TOKYO -- The Japanese health ministry on Wednesday approved clinical research on a regenerative treatment that utilizes donated stem cells.
In treating a degenerative eye disorder in the past, researchers used induced pluripotent stem (iPS) cells harvested from the patient's own body. Employing donated cells will likely reduce the cost and time of the procedure by about 90%.
The government-affiliated Riken research institute, Kyoto University, Osaka University and the Kobe City Medical Center General Hospital will carry out the study. Masayo Takahashi, the project leader for Riken, and others explained Wednesday to a health ministry panel that there are no concerns that iPS or other cells will turn cancerous.
The ministry determined that the proposed clinical research satisfied safety requirements. It will officially sign off on the project as early as this week. Researchers aim to begin surgeries in the first half of this year.
The study will cover about five patients suffering from age-related macular degeneration, an intractable eye disease that could lead to blindness. About 1% of people aged 50 or over in Japan suffer from the disease -- the fourth-leading cause of blindness in the country and the No. 1 cause in the West.
Kyoto University will provide Riken with the iPS cells that will be grown into retinal cells. Osaka University and the Kobe medical center will perform the surgeries. A solution containing the retinal cells will be injected into the back of the patients' eyes.
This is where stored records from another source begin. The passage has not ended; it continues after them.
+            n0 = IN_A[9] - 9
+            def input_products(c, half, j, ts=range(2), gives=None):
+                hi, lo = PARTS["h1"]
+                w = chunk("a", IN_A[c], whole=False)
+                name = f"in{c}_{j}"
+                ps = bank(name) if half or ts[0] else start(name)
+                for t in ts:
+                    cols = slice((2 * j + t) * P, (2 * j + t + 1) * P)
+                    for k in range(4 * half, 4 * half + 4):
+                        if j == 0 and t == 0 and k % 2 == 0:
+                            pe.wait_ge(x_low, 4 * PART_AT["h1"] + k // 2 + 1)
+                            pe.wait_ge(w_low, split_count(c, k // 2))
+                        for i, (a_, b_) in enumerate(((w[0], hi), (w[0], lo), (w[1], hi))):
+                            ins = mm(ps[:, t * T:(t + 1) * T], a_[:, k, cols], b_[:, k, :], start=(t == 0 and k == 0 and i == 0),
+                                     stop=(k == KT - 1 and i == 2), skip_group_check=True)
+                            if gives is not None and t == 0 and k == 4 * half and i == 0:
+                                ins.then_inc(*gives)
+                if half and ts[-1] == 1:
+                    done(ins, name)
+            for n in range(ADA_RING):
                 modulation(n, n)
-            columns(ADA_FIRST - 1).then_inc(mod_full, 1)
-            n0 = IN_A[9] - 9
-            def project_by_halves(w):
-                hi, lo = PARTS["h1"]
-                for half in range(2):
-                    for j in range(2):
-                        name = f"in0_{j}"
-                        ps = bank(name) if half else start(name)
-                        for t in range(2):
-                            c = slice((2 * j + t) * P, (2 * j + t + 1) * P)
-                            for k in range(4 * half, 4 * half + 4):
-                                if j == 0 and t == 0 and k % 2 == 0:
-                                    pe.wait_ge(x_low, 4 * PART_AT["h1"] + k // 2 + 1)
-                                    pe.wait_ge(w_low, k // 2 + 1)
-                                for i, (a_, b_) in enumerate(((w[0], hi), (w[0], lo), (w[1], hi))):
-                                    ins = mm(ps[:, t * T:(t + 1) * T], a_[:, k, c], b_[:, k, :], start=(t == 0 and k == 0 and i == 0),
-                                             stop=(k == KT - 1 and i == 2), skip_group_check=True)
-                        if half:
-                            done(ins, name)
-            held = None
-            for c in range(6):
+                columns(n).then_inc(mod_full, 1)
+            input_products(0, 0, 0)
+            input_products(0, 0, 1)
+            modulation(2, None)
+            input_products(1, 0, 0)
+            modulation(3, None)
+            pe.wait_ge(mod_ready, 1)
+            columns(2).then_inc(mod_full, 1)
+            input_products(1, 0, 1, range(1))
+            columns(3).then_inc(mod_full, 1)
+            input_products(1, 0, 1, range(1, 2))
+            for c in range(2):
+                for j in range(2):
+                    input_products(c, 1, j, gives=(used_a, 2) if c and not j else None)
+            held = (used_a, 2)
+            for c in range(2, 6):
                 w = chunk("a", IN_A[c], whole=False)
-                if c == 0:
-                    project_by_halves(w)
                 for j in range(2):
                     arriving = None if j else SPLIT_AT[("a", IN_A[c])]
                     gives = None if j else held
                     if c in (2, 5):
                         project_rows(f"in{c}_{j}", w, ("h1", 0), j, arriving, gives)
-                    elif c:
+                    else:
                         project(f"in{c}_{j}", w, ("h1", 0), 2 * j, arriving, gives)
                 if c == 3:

The iPS cells Kyoto University stores have qualities resistant to immunological rejection. The coming clinical research is not expected to employ immunosuppressant agents. The researchers say expenses will be limited to millions of yen and the time between differentiation of the iPS cells to the transplant could be shortened to as little as one month.
In 2014, Riken and others performed the world's first retinal transplant treating age-related macular degeneration with iPS cells. Those cells came from the patient's body. The process cost roughly 100 million yen ($881,000), which included tests for cancer. The approximately 10-month preparatory period is also seen as a barrier to widespread adoption.
Japan is laying the groundwork for clinical application of iPS treatment outside of macular degeneration. Kyoto University is looking for a cure for Parkinson's disease, Osaka University is focusing on heart and corneal diseases, and Keio University is tackling spinal cord injuries. Last month Kyoto University temporarily halted the provision of iPS cells to outside parties due to possible reagent error, but that freeze will reportedly not affect the joint clinical research.